[[ Provided entries, beginning ]]

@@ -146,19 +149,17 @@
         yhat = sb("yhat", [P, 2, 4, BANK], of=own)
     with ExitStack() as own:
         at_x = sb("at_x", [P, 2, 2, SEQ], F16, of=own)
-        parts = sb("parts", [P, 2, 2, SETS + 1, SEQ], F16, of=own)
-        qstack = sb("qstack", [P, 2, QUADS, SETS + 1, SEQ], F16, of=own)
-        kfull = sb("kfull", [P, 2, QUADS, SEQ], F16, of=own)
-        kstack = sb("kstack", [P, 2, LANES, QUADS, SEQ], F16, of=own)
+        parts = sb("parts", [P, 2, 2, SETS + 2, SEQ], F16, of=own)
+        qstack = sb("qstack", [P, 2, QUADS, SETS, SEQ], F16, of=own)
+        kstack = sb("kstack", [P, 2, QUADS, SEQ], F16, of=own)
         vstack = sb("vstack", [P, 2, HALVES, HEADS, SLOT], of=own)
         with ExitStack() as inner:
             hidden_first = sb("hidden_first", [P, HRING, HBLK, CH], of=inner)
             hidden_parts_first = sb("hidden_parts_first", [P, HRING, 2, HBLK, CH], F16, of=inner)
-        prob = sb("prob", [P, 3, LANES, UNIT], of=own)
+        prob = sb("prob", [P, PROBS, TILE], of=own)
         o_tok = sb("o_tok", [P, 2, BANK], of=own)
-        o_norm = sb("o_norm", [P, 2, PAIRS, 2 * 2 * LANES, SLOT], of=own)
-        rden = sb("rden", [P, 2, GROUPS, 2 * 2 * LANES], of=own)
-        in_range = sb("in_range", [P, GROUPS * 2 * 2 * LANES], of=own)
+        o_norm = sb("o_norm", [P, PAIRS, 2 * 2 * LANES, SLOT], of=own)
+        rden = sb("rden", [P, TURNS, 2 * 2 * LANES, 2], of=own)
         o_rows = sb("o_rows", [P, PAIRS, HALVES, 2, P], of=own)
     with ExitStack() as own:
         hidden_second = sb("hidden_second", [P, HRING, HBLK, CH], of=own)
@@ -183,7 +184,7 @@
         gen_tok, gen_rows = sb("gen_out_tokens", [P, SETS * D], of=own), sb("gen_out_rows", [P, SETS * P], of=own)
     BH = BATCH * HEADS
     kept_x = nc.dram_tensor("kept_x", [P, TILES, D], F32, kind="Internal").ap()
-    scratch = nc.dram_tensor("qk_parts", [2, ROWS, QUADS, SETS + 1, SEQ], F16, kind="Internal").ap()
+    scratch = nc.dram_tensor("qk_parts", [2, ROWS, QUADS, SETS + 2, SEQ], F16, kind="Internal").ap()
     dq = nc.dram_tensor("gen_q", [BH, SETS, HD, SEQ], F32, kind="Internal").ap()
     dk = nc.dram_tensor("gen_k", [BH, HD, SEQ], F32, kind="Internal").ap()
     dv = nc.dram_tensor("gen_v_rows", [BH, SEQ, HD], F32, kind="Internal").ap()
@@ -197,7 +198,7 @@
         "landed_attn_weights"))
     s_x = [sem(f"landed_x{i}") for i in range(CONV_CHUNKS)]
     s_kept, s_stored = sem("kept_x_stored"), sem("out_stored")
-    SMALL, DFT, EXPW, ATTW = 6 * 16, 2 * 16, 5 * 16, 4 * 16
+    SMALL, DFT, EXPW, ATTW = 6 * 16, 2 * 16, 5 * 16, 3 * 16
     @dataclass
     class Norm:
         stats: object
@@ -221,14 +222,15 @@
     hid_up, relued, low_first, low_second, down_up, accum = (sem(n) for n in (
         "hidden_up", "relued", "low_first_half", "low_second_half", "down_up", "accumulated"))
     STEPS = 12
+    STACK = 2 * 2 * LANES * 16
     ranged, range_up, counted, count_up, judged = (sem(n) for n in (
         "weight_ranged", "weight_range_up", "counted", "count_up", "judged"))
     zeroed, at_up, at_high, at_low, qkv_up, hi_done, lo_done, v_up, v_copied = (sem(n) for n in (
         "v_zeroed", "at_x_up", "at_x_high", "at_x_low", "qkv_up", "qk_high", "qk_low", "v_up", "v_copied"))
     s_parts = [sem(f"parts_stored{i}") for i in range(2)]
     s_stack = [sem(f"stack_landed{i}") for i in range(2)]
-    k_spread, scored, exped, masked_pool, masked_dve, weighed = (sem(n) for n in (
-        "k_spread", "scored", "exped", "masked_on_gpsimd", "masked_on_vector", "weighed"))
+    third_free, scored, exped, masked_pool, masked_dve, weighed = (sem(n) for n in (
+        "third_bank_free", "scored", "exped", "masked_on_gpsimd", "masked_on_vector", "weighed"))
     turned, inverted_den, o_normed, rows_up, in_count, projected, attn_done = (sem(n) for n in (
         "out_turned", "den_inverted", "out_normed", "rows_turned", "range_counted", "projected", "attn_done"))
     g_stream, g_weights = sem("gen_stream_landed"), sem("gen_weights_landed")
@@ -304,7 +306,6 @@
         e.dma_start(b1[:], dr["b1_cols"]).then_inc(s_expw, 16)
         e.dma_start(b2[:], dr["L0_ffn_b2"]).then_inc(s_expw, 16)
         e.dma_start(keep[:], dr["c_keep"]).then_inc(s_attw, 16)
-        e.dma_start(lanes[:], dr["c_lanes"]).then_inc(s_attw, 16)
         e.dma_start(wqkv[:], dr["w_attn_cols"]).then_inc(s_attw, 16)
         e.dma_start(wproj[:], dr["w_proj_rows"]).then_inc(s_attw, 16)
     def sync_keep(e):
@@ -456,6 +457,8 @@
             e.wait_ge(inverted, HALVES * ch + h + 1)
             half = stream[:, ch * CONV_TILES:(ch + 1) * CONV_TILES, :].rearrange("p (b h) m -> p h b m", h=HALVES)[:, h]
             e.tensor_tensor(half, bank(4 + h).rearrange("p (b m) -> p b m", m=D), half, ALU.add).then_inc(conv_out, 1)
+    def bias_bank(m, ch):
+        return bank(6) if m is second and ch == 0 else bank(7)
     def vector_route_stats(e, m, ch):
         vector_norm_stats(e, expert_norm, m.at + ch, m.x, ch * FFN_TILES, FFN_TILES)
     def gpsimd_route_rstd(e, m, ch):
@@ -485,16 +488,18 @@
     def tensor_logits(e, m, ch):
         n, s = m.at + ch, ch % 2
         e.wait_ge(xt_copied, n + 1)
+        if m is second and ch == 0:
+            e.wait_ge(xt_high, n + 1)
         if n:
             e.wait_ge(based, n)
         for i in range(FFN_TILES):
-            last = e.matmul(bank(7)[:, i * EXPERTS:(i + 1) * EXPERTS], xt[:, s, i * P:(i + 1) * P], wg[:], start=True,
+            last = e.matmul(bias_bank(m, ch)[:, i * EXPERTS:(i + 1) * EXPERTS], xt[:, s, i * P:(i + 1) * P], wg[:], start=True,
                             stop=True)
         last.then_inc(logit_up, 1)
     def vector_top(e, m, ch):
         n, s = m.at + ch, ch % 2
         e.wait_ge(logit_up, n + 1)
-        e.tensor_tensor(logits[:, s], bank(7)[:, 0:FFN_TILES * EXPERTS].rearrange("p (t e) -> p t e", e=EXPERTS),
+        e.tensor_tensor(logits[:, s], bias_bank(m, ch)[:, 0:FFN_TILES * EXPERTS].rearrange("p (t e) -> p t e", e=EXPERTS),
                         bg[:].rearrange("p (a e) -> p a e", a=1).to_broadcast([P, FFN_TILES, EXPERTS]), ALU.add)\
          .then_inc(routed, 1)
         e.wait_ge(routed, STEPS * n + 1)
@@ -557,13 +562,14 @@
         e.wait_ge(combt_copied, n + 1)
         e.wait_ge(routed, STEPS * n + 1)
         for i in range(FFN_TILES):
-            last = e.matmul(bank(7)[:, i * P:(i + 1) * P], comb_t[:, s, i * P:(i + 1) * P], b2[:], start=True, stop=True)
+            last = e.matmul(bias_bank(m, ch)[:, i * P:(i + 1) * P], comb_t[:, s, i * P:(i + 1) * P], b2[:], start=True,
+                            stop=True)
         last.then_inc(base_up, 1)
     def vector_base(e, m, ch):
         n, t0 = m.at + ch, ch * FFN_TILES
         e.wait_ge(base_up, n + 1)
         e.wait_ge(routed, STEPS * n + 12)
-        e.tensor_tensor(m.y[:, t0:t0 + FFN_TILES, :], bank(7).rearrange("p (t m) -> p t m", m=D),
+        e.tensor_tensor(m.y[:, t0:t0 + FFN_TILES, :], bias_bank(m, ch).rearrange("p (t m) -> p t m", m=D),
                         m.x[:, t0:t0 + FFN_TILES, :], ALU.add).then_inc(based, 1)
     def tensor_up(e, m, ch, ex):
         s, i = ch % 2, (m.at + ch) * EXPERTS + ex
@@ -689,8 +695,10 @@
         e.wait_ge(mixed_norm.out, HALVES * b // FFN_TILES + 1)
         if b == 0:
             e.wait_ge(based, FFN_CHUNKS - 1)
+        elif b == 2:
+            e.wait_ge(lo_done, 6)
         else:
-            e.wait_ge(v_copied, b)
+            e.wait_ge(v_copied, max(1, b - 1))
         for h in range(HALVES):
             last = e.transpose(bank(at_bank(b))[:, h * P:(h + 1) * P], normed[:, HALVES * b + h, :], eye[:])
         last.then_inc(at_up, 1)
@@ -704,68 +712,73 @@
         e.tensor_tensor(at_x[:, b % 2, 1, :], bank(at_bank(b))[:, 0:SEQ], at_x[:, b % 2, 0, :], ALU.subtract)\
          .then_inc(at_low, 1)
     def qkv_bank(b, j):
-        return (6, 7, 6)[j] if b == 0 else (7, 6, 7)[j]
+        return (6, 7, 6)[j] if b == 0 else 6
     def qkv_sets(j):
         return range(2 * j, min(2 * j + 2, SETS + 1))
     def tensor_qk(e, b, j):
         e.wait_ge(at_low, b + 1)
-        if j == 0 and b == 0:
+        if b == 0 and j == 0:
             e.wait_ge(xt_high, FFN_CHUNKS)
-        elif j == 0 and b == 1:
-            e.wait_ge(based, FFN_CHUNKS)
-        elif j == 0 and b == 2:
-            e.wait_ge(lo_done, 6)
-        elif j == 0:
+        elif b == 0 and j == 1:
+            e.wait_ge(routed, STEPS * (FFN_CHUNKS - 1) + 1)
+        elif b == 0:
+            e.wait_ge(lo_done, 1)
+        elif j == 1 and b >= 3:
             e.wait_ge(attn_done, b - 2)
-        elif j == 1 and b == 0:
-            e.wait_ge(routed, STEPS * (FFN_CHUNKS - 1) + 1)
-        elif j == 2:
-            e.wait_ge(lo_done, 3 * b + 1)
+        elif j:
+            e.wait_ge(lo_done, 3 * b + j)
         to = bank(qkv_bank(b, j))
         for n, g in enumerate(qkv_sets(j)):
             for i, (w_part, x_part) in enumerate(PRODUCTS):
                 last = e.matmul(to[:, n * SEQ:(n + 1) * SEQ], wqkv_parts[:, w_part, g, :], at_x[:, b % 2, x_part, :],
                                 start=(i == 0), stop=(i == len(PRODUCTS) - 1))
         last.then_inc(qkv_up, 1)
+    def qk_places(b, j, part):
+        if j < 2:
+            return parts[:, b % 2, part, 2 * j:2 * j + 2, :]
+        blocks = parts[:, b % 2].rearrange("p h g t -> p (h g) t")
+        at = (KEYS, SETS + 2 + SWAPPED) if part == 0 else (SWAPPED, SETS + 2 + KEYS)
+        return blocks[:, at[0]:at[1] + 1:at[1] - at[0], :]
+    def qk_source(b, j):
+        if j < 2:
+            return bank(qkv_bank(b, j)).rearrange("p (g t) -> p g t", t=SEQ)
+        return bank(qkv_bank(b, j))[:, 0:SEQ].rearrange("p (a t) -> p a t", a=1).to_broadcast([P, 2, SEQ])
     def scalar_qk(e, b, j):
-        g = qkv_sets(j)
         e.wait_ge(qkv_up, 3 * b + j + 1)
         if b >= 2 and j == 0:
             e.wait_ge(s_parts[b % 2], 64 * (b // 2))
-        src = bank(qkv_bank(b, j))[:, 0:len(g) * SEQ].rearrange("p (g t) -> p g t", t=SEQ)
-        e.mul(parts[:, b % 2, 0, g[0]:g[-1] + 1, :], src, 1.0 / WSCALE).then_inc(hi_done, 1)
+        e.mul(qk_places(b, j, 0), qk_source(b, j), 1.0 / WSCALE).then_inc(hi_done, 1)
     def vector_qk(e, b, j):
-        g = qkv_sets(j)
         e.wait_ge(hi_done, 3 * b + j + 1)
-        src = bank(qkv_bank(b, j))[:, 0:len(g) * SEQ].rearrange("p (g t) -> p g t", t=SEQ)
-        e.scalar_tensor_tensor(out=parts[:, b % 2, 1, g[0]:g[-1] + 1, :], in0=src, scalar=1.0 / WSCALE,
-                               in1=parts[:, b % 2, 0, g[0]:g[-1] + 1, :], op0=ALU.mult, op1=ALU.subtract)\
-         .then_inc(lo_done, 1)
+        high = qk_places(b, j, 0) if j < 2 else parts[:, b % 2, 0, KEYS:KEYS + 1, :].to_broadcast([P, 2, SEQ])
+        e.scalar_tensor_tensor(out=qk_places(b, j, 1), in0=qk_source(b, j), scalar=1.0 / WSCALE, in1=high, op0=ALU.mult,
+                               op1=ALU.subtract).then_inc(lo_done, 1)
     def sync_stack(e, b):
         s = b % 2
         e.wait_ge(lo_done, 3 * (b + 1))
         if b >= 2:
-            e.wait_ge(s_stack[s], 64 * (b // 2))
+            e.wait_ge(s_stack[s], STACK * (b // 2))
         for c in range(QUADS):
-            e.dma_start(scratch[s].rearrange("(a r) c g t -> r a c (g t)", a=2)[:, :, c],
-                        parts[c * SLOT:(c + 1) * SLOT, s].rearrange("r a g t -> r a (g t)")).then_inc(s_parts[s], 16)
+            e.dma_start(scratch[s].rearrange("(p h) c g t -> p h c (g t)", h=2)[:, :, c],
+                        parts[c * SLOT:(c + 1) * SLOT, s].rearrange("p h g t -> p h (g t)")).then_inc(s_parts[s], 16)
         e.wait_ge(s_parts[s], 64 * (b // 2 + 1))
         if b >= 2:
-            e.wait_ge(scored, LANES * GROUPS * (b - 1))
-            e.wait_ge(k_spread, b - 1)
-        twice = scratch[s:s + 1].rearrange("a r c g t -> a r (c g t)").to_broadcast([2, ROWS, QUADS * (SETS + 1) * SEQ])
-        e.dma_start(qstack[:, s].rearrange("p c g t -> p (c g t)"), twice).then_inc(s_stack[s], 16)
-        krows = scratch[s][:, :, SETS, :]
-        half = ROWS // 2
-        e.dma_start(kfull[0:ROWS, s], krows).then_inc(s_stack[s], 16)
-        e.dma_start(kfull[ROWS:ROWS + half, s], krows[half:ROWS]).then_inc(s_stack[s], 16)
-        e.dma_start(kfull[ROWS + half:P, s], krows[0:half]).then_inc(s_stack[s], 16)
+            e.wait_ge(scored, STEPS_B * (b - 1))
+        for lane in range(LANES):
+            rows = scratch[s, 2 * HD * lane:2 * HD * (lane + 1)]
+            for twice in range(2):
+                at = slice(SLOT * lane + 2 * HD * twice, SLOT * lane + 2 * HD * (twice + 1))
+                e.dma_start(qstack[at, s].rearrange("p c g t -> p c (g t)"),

[[ Provided entries, end ]]

Assignment - How many of the lines above include the word "PRODUCTS"? State that number and nothing else.

Task solution - 2